YOUR INSTRUCTIONS: Copy each line below that contains "intra".

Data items
★ ★ ★

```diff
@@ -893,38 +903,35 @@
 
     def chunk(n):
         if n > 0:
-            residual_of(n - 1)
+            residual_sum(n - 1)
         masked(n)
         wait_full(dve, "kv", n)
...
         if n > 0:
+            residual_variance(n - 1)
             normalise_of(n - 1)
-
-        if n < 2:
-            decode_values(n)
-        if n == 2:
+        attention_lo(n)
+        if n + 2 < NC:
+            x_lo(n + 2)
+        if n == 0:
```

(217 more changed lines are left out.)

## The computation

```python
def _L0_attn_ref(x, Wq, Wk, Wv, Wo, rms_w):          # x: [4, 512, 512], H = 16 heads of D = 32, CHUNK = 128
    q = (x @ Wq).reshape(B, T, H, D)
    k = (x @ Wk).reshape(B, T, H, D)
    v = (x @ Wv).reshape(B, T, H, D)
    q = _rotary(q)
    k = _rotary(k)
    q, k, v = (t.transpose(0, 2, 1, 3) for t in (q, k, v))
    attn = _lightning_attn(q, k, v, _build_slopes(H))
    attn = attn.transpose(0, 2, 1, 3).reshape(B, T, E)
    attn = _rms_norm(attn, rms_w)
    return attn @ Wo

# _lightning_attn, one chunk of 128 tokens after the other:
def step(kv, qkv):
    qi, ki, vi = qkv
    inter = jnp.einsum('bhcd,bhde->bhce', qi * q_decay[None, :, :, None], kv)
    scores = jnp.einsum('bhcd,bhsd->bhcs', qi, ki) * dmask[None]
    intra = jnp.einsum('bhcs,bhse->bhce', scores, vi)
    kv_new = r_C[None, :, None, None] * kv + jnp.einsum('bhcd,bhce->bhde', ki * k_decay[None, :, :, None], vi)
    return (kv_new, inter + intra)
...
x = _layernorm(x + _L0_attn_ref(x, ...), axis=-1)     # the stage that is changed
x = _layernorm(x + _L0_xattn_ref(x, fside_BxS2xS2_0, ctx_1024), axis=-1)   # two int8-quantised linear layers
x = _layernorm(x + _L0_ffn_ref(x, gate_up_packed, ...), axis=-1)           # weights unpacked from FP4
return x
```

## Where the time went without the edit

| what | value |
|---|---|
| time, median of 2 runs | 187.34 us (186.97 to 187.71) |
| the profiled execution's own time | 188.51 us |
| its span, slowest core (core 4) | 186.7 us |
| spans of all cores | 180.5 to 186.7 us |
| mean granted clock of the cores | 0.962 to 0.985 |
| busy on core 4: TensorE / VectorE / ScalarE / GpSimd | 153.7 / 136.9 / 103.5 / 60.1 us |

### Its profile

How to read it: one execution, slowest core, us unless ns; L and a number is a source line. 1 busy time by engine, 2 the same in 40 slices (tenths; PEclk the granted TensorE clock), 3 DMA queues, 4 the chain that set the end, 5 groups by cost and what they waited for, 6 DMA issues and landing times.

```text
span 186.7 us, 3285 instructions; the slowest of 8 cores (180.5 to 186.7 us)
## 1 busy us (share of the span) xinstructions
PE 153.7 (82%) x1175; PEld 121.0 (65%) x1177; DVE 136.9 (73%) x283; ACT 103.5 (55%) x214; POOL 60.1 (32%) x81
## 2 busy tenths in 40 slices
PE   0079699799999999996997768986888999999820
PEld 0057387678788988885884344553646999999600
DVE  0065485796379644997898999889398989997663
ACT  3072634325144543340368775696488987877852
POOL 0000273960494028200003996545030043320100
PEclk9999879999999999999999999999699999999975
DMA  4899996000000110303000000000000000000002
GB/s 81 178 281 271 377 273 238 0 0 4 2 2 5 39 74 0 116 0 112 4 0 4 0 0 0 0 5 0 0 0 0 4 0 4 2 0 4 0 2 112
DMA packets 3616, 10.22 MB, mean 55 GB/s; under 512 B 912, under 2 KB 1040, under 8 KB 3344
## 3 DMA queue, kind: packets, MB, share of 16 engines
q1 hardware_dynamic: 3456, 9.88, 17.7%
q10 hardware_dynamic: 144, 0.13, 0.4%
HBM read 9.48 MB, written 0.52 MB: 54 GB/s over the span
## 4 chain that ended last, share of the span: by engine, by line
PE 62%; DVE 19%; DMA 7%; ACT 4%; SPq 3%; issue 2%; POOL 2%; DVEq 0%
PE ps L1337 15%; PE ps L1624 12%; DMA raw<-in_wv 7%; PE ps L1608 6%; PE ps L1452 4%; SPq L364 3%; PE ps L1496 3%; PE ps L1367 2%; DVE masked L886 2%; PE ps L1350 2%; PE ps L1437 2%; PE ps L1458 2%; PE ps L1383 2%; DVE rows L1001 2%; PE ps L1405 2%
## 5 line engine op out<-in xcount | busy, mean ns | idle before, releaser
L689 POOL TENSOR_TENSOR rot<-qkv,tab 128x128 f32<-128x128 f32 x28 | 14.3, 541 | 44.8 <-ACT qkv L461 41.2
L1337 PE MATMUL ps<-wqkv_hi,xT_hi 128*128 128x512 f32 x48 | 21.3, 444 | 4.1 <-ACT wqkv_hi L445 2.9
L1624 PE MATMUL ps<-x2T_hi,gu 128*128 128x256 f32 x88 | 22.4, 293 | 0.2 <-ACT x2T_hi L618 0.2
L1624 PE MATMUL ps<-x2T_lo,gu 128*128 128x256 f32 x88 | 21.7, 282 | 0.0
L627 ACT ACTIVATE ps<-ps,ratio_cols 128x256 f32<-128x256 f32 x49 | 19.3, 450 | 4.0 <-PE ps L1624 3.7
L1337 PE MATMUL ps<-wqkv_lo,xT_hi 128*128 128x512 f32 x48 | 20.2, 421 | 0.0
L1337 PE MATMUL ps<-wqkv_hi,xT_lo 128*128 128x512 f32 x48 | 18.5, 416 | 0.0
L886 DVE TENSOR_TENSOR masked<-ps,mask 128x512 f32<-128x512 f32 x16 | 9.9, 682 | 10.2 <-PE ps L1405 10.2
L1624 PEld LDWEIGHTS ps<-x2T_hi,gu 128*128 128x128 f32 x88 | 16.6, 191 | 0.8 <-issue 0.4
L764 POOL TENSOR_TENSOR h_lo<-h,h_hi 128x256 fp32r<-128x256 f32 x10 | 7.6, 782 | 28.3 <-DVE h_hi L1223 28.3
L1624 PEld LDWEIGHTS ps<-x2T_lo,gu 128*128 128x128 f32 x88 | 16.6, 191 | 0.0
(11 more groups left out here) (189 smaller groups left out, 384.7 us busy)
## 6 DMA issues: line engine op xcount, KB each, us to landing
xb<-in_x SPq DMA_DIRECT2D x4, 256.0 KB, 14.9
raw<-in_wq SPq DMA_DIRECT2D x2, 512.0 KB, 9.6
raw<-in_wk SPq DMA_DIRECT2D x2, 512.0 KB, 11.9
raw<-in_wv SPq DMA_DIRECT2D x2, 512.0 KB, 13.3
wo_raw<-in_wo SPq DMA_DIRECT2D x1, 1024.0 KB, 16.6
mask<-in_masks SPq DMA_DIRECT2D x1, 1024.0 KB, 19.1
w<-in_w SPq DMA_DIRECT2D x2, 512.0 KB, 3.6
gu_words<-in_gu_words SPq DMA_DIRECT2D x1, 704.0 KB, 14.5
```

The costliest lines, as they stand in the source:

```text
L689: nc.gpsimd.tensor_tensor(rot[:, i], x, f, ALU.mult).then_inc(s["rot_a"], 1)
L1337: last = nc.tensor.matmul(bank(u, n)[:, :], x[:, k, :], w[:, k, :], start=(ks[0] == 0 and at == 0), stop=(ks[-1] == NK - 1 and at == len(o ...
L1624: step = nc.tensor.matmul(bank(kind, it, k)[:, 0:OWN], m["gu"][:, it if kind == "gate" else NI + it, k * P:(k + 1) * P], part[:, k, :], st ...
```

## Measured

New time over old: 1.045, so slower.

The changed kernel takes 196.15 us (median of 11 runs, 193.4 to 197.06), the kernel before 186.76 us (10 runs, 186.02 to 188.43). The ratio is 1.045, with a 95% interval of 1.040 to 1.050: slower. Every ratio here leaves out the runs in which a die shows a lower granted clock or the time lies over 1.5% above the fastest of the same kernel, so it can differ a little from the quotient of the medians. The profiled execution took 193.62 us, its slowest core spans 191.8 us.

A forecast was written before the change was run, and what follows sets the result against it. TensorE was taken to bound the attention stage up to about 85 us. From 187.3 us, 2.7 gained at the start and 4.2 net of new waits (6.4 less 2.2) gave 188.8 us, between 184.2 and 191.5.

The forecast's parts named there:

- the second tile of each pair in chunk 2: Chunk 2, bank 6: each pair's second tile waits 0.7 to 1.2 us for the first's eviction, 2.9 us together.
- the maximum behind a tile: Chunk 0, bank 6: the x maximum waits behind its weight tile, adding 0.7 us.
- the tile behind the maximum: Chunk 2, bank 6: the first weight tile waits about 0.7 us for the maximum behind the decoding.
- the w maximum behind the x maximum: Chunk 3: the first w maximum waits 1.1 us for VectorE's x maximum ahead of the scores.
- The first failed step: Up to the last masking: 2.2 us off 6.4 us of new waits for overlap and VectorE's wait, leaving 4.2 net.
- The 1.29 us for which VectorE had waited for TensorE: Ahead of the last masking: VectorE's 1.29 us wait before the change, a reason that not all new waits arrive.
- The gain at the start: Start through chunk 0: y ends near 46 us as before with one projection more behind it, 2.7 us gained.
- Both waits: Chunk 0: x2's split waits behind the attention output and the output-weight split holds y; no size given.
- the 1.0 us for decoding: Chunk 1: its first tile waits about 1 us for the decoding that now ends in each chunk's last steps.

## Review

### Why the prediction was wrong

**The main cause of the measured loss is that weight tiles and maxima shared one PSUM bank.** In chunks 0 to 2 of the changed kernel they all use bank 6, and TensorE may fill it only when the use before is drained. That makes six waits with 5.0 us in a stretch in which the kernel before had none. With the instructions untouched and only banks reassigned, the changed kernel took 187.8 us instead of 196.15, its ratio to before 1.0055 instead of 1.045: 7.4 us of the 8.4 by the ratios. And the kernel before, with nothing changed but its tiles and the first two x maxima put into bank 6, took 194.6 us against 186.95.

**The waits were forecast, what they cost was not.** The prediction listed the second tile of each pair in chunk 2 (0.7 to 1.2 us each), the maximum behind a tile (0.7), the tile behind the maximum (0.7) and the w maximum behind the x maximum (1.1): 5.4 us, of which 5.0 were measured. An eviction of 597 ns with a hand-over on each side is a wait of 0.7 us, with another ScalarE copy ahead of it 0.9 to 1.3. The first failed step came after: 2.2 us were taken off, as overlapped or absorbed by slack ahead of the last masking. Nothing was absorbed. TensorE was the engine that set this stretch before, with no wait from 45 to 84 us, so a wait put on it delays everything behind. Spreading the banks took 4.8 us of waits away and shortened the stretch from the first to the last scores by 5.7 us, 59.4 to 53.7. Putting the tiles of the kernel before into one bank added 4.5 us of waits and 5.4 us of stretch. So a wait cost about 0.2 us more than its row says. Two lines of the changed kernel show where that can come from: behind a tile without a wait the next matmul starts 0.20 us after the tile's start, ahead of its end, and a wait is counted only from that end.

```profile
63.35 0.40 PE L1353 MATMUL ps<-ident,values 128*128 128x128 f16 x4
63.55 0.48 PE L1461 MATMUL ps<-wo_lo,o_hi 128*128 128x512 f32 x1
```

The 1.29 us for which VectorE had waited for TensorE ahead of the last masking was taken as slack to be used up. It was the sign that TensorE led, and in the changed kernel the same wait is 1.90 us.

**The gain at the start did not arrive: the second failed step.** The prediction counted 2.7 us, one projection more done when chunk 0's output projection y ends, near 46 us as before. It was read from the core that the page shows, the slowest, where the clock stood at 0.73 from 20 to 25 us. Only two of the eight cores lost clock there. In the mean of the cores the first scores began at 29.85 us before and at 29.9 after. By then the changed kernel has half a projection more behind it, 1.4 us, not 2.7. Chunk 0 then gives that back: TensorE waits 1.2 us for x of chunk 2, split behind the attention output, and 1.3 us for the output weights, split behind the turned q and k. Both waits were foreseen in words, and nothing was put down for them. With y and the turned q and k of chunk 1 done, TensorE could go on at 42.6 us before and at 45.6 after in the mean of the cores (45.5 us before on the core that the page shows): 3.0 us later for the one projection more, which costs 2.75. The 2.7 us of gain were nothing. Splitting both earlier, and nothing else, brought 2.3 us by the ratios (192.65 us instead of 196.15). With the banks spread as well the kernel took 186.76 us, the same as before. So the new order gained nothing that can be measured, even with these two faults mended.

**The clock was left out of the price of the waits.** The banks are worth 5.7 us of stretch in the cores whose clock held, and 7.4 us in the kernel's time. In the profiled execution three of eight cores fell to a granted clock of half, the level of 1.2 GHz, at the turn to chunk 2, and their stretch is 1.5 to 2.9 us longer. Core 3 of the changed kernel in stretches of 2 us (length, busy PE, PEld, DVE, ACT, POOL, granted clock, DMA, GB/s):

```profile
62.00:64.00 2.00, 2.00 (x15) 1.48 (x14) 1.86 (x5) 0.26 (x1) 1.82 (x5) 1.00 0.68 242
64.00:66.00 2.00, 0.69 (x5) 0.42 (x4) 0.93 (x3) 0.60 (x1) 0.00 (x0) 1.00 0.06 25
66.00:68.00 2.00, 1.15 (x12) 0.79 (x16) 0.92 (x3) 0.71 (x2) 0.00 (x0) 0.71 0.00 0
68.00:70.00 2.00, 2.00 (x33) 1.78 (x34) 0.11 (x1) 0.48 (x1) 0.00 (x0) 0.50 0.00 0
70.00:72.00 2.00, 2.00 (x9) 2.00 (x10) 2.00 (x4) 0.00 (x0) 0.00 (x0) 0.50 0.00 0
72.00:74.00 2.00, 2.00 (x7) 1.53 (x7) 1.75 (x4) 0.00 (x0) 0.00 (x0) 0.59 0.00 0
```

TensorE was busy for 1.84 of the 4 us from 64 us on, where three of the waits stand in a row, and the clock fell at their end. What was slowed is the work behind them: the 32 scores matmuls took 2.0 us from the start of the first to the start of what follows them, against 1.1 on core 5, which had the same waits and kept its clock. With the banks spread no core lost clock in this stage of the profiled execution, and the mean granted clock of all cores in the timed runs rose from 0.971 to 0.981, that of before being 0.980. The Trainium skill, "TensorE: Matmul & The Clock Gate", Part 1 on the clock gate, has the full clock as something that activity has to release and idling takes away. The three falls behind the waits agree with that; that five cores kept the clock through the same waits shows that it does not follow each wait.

★ ★ ★

RESPONSE:
    intra = jnp.einsum('bhcs,bhse->bhce', scores, vi)
    return (kv_new, inter + intra)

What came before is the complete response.